Add automatic crash detection and restarts#257

Closed
michael2847 wants to merge 3 commits intoMinecraftServerControl:mainfrom
michael2847:main
Closed

Add automatic crash detection and restarts#257
michael2847 wants to merge 3 commits intoMinecraftServerControl:mainfrom
michael2847:main

Conversation

@michael2847
Copy link
Member

Automatic crash detection and restarts

; Enable the option to restart the server after a crash is detected.
; 0 - Restart after crash (default).
; 1 - Do not restart after crash.
# mscs-enable-restart-after-crash=0

This is a preliminary PR for #225 that enables the option to restart worlds after a crash is detected using the mscs-enable-restart-after-crash flag (via mscs.defaults). I set the default to be 0 (true), but we can change the default to be 1 (false) if you think that's better. Additionally, we could add the functionality for it to be available on a per world basis via mscs.properties if you think that's a good idea as well.

How it works:

  1. When a world is started, the startServerMonitor() function is called. This checks if the mscs-enable-restart-after-crash flag is enabled. If so, it checks if there is another instance of the server monitor already running (which would occur if the server was restarted after a crash). To do this check, it uses flock. I tried for several hours to use the createLockFile() function, but it didn't work for me for whatever reason--not sure if it was because I was doing something wrong or if it was just an issue with the function itself. @sandain If you're able to get the createLockFile() function working instead of using flock, that'd be good so we don't have to use flock as a dependency.

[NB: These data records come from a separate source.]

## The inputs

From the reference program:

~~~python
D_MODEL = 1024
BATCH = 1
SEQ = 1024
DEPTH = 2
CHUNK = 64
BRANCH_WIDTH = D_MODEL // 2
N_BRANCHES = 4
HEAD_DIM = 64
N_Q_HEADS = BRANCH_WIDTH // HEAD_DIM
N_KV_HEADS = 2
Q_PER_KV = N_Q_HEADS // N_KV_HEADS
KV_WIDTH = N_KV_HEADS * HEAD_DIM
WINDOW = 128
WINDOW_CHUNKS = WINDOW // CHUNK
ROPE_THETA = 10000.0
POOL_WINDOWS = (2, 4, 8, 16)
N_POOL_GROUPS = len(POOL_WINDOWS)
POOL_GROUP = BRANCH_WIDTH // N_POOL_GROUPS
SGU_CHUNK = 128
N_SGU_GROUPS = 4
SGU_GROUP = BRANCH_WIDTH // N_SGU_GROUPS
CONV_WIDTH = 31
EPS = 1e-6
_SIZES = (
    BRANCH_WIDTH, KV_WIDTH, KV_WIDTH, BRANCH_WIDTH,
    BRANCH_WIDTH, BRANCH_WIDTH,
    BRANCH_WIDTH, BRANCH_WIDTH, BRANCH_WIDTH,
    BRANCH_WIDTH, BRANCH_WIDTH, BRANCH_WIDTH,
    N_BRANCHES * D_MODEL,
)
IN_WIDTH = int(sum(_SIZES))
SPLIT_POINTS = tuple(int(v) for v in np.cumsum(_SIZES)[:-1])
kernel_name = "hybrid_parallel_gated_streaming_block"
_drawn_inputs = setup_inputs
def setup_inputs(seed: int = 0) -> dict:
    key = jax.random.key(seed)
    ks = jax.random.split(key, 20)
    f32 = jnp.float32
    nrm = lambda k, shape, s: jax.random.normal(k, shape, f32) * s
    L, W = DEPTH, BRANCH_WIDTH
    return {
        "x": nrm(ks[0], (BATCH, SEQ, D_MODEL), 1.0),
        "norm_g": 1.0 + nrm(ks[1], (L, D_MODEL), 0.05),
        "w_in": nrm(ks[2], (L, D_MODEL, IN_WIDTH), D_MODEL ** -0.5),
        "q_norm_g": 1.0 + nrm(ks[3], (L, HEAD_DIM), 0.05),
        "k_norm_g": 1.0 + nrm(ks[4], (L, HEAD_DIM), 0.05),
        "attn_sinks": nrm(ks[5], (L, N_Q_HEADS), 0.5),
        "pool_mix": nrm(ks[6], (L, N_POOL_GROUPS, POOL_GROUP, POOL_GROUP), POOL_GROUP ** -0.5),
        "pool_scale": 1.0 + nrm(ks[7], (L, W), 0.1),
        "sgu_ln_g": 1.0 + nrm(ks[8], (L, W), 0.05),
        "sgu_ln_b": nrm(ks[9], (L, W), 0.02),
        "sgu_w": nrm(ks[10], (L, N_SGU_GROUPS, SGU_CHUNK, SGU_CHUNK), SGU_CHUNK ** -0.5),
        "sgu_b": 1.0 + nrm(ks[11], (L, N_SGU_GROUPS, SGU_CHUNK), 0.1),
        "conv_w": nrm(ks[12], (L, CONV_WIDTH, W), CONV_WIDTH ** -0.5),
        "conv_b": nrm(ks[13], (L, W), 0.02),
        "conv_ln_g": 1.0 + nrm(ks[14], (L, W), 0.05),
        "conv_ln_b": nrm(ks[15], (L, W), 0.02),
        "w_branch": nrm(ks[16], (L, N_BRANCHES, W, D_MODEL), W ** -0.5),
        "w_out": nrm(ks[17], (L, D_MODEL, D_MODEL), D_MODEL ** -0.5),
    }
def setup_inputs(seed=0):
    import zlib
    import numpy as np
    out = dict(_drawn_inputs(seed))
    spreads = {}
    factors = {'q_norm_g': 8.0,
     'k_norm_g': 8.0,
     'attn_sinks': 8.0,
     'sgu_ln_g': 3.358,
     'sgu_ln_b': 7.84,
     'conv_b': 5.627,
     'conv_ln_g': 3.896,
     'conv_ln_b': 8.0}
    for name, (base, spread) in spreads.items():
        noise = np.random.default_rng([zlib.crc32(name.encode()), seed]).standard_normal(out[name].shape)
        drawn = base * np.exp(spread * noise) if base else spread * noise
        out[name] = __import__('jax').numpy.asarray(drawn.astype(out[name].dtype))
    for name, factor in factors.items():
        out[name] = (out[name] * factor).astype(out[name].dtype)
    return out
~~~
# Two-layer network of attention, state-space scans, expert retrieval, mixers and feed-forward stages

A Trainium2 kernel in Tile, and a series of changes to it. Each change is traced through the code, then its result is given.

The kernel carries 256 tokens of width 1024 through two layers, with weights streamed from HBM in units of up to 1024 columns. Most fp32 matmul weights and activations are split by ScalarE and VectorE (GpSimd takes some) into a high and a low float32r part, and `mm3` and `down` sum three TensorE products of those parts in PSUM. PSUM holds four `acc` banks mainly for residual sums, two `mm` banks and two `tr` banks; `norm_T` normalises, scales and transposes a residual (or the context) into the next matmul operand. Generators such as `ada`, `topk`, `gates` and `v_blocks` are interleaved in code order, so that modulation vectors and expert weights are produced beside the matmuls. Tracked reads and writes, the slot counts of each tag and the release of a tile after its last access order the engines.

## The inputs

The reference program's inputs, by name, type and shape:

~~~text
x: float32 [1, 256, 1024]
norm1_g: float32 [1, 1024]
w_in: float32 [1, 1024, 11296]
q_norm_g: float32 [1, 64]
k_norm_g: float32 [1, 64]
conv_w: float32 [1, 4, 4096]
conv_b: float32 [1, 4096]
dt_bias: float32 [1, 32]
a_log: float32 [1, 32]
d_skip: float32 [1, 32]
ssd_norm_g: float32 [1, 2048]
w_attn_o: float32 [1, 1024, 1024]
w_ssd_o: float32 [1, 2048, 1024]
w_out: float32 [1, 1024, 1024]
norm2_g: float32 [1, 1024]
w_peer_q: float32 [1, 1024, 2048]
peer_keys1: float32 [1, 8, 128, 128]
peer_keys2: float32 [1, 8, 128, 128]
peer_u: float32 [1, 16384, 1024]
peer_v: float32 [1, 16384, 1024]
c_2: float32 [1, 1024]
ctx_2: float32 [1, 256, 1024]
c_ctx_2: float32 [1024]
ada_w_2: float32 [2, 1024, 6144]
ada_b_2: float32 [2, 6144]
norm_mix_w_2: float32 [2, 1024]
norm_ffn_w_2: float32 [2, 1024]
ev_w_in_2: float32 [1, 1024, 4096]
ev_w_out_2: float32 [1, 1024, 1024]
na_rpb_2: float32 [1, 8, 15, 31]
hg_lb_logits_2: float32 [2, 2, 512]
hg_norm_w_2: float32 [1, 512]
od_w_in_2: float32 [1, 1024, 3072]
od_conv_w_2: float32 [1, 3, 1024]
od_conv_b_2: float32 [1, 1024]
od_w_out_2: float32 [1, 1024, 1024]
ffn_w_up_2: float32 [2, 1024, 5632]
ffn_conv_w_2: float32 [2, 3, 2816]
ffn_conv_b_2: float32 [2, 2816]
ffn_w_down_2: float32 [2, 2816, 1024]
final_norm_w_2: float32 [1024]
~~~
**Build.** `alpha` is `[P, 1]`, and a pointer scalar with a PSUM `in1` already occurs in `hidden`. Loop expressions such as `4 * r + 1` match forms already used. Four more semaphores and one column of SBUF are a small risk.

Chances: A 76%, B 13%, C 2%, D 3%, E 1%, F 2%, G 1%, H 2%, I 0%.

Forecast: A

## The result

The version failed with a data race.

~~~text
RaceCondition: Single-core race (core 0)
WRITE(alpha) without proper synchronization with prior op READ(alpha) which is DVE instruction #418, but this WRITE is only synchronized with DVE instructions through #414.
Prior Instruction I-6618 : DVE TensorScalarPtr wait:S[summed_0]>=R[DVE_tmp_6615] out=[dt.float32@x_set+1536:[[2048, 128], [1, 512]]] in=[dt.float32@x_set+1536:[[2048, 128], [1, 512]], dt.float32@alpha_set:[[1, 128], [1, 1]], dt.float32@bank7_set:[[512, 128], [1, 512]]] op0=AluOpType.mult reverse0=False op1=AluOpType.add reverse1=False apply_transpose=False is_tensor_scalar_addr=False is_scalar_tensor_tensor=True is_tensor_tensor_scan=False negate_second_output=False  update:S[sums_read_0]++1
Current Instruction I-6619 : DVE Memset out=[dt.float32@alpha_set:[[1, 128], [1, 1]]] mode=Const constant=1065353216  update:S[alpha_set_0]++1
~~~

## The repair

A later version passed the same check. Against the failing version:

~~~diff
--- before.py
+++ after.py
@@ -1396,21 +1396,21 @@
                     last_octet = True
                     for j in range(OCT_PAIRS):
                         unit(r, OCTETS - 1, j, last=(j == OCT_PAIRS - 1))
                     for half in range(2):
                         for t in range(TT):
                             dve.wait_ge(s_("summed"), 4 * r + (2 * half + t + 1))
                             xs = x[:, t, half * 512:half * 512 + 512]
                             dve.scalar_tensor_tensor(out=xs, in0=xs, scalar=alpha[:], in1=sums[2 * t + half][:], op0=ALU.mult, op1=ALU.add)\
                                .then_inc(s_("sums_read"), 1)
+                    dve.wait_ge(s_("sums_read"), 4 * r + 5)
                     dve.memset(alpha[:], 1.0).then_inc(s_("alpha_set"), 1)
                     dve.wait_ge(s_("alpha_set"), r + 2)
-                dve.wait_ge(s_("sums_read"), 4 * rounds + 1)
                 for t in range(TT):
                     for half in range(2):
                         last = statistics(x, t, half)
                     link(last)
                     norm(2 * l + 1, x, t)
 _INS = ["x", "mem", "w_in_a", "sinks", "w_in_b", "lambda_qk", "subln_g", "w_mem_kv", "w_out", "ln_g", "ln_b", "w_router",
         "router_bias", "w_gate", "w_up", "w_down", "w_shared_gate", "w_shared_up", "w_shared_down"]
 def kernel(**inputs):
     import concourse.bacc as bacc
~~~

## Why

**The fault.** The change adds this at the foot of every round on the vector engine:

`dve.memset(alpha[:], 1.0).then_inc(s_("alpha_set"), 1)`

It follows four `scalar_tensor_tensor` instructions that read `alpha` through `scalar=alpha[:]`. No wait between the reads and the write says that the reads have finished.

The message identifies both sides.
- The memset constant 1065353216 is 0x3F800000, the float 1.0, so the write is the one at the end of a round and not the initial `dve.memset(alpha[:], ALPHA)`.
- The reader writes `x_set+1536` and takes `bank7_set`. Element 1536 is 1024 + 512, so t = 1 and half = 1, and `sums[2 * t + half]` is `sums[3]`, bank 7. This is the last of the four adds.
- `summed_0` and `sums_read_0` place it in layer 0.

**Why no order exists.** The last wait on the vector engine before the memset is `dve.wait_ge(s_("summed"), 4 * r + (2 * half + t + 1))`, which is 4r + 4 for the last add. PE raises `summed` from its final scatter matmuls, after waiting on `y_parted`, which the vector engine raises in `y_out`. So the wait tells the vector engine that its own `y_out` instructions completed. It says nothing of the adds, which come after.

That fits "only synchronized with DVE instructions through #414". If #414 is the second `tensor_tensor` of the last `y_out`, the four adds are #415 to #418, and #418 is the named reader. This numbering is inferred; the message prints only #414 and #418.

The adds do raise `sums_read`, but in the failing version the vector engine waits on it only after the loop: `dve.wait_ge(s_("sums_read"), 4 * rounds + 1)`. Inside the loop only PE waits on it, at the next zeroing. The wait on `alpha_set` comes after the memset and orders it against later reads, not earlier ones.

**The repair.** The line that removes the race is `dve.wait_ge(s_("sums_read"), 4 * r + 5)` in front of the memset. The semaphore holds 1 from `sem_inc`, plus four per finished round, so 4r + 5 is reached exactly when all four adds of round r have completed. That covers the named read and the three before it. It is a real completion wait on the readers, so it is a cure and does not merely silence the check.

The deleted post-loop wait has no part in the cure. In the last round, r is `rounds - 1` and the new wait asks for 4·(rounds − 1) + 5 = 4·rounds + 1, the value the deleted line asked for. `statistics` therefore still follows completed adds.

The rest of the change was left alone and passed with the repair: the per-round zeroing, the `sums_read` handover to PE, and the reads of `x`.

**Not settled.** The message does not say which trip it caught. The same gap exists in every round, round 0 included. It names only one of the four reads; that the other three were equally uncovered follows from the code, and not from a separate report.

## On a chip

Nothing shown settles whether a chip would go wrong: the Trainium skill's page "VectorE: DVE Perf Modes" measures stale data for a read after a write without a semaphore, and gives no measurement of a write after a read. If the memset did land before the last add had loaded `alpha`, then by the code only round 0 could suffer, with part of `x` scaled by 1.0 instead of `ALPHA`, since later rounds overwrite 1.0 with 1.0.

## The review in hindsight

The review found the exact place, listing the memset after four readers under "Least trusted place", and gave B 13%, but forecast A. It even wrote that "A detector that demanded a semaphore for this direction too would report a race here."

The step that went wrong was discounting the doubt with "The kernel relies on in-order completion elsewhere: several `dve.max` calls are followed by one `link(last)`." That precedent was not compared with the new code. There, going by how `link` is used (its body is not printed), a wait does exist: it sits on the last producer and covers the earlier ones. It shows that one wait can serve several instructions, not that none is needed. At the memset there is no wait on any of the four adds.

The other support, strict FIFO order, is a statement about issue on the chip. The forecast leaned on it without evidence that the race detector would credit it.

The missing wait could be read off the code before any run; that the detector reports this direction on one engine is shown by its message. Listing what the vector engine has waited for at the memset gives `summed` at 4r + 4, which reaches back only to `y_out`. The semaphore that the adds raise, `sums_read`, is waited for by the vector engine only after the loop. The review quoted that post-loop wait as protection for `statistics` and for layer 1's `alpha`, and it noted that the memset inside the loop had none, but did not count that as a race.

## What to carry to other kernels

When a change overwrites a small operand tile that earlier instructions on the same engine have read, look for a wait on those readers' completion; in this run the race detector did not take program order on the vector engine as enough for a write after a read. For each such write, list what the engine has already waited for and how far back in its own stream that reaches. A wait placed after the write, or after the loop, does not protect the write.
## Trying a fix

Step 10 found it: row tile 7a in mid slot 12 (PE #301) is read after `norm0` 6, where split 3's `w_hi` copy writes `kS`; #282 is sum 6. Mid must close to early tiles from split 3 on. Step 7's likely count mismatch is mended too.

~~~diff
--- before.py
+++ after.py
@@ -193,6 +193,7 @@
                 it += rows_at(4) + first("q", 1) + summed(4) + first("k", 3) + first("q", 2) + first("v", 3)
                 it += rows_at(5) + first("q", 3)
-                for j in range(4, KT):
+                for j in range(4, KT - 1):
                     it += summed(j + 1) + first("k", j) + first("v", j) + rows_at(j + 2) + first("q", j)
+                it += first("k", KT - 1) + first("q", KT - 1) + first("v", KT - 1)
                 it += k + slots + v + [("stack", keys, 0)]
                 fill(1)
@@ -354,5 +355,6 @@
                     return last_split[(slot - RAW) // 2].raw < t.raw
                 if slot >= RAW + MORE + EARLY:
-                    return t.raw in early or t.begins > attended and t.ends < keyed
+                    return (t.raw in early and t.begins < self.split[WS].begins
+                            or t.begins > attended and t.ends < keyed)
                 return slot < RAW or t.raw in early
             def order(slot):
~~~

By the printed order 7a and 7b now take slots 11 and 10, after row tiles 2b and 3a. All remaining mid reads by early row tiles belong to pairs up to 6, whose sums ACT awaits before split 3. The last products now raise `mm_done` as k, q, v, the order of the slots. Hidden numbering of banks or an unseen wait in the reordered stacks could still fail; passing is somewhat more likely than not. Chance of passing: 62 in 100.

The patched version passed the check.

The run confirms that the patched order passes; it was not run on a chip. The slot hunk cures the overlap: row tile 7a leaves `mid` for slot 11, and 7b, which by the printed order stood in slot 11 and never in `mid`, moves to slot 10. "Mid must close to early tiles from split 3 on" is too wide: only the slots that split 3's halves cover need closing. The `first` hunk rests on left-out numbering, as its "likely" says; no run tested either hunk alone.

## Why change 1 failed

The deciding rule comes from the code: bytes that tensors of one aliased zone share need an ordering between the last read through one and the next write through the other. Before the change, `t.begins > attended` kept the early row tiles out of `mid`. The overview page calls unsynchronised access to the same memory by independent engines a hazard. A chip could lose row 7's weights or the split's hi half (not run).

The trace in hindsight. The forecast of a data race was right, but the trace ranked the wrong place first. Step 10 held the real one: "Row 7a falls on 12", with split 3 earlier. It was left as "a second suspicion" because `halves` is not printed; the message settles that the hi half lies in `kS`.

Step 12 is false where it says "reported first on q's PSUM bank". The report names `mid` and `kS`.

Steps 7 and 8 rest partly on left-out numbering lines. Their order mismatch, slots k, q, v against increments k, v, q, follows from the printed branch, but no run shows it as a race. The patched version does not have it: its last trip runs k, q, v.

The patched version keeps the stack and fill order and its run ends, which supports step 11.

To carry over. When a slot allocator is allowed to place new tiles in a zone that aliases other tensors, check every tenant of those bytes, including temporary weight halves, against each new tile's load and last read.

  2. If the monitor is not running, the startServerMonitor() function essentially calls the nohup command on the serverMonitor() function and runs it in the background, so you can close the terminal and the crash monitor will keep running. nohup doesn't allow you to pass functions, but I managed to recreate the functionality through some research. The PID of the monitor is stored in $WORLD_DIR/monitor.pid.

  3. The serverMonitor() function is essentially a loop that detects if the server has crashed by a combination of the a) the existence of the $WORLD.pid file and b) whether the server is running via the serverRunning() function. If the PID file exists but the server isn't running, then this means the server probably crashed (since MSCS hasn't removed the PID file).
    Additionally, I had to modify the serverRunning() function to use echo instead of return to return values so I could call the function in the test condition of the until loop and check the return value using $() (I didn't think I could do this the way the function was, but maybe I'm wrong). I subsequently modified all of the references in the script to call serverRunning using $().
    There is also a log for the monitor written to $WORLD_DIR/logs/mscs.monitor.log. This log is deleted after $LOG_DURATION to make sure it doesn't get too large. This check occurs in the startServerMonitor() function. There is also a log created called last-start-status.log that stores a message to be displayed later in the mscs status command.

  4. When the mscs stop command is called, it sends a request to kill the server monitor using the stopServerMonitor() function. At this point the monitor should be killed.

When a user runs the mscs status for the first time after a server has crashed, they will see a notice that the world has crashed:

$ mscs status
Minecraft Server Status:
  alex: running version 1.16.2 (0 of 20 users online).
    Port: 25567.
    Memory used: 1.04GB (2GB allocated).
    Server PID: 3351.
    Crash Monitor PID: 19569
    alex automatically restarted from a crash (or in-game stop command)
    on 2020-08-15_22-49-13. See
    /opt/mscs/worlds/alex/logs/mscs.monitor.log and
    /opt/mscs/worlds/alex/crash_reports/ and
    /opt/mscs/worlds/alex/logs/ for more information.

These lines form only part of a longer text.